Perks & company culture:
We offer all the perks you should expect from a great tech company: competitive salary, meaningful equity-upside, medical and dental insurance, unlimited PTO, and a 401(k) with a company match. We care a lot about doing the little things well and work hard to build a strong team culture. We organize online team events and activities to bring our remote teams together and find creative ways to build our culture with team members around the world.
Inclusion and listening are at the heart of our brand culture. We celebrate different backgrounds, experiences, and perspectives and encourage everyone to be their authentic self at work. We welcome everyone regardless of race, color, religion, sex, sexual orientation, gender identity or expression, national origin, age, disability, veteran status, or genetics. We dedicate ourselves to providing an inclusive, open, and diverse work environment. For these reasons and more, Luna is a proud equal employment opportunity employer.

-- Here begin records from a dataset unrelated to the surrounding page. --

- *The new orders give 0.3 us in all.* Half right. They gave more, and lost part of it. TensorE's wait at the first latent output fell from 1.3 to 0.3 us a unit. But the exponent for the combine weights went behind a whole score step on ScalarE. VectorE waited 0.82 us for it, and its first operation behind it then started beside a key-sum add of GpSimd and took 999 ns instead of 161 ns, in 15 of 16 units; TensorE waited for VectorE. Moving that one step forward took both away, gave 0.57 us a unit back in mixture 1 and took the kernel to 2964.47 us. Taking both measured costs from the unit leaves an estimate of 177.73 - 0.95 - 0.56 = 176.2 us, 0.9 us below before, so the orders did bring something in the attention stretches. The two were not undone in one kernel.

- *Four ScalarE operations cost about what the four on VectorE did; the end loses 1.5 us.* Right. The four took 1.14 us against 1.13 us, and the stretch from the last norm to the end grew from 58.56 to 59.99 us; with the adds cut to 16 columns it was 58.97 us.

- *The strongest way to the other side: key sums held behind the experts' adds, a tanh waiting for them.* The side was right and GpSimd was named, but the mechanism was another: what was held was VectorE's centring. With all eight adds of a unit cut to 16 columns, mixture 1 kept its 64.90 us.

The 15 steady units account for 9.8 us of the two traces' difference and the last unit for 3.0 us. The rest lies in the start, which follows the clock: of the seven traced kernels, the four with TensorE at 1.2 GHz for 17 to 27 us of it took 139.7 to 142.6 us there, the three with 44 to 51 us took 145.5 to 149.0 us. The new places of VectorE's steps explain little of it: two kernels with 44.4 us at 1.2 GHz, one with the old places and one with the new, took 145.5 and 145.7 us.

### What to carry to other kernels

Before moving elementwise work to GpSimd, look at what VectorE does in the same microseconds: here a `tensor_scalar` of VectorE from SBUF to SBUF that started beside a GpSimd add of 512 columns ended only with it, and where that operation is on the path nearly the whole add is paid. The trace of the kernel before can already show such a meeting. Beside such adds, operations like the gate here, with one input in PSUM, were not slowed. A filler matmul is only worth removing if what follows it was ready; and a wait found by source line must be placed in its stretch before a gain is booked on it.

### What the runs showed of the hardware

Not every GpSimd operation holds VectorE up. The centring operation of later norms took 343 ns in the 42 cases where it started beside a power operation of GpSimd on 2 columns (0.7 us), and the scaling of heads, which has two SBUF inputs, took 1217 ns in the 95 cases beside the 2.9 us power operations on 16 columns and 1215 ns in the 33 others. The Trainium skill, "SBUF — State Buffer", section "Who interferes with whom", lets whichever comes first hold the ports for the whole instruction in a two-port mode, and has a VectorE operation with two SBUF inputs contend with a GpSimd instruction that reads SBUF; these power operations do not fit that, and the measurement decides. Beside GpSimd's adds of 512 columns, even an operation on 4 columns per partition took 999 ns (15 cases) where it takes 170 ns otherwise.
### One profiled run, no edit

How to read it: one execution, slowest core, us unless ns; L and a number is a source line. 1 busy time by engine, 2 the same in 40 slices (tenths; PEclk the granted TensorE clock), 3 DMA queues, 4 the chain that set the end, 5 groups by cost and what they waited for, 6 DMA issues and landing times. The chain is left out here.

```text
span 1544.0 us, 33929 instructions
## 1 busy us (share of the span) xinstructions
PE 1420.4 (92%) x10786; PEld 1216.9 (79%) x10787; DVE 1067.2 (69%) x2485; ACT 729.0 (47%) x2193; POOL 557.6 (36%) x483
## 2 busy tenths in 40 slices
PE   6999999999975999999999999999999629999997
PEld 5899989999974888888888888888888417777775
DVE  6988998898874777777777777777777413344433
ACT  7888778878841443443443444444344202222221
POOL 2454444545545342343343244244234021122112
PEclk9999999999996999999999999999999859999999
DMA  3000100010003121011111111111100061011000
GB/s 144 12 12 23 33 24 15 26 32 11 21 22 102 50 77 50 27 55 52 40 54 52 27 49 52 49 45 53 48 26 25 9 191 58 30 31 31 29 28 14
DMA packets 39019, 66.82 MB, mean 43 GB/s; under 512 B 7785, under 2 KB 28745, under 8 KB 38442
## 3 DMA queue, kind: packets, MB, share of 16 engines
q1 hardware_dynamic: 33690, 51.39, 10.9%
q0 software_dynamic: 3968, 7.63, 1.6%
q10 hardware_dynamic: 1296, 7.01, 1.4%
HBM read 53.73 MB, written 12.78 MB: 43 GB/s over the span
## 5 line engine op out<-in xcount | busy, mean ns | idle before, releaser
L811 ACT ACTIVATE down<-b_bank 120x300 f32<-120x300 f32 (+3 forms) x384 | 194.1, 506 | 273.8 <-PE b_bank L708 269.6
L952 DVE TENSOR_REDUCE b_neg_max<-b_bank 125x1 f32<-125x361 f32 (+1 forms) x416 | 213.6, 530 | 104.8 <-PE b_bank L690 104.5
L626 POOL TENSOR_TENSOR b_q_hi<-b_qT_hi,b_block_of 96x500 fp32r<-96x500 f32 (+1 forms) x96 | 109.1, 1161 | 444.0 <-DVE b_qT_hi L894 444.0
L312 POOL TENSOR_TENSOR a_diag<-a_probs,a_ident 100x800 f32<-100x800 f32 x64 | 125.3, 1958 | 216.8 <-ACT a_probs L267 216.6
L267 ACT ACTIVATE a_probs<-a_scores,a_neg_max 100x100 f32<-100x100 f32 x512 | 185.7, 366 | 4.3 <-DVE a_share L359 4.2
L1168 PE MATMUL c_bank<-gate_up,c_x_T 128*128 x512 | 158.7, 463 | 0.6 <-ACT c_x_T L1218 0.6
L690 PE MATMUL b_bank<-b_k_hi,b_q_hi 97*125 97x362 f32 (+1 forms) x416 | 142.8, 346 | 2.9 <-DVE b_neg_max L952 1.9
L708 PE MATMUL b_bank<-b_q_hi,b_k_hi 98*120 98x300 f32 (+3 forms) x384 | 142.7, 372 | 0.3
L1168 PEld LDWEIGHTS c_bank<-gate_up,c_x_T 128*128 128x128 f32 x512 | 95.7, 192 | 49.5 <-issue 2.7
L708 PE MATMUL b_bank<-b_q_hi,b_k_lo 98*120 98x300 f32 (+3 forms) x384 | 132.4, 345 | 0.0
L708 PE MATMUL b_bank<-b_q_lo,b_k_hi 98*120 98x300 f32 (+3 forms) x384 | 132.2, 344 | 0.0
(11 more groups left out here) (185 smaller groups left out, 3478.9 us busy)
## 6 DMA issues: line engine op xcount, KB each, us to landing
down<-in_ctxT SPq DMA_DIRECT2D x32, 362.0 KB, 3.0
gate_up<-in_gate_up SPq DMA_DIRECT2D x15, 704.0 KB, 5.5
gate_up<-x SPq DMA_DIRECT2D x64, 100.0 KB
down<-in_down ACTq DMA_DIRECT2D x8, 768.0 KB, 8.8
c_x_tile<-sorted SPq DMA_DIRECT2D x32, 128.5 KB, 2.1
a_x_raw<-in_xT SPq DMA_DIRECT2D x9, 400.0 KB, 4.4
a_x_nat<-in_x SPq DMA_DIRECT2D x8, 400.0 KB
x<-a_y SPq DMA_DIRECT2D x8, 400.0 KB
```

*For remote applicants to be considered, you must live in one of the following approved states: Arizona, California, Colorado, Florida, Georgia, Idaho, Montana, Nevada, New York, North Carolina, Ohio Oregon, Texas, Utah, Virginia, Washington and Wisconsin.
It is anticipated this position will have a salary range of $130,000 to $180,000, depending on the candidate’s qualifications for the role. The successful candidate may also be eligible to enroll in several benefits including medical, dental, vision, 401(k), and others provided the work schedule meets the minimum Company requirements.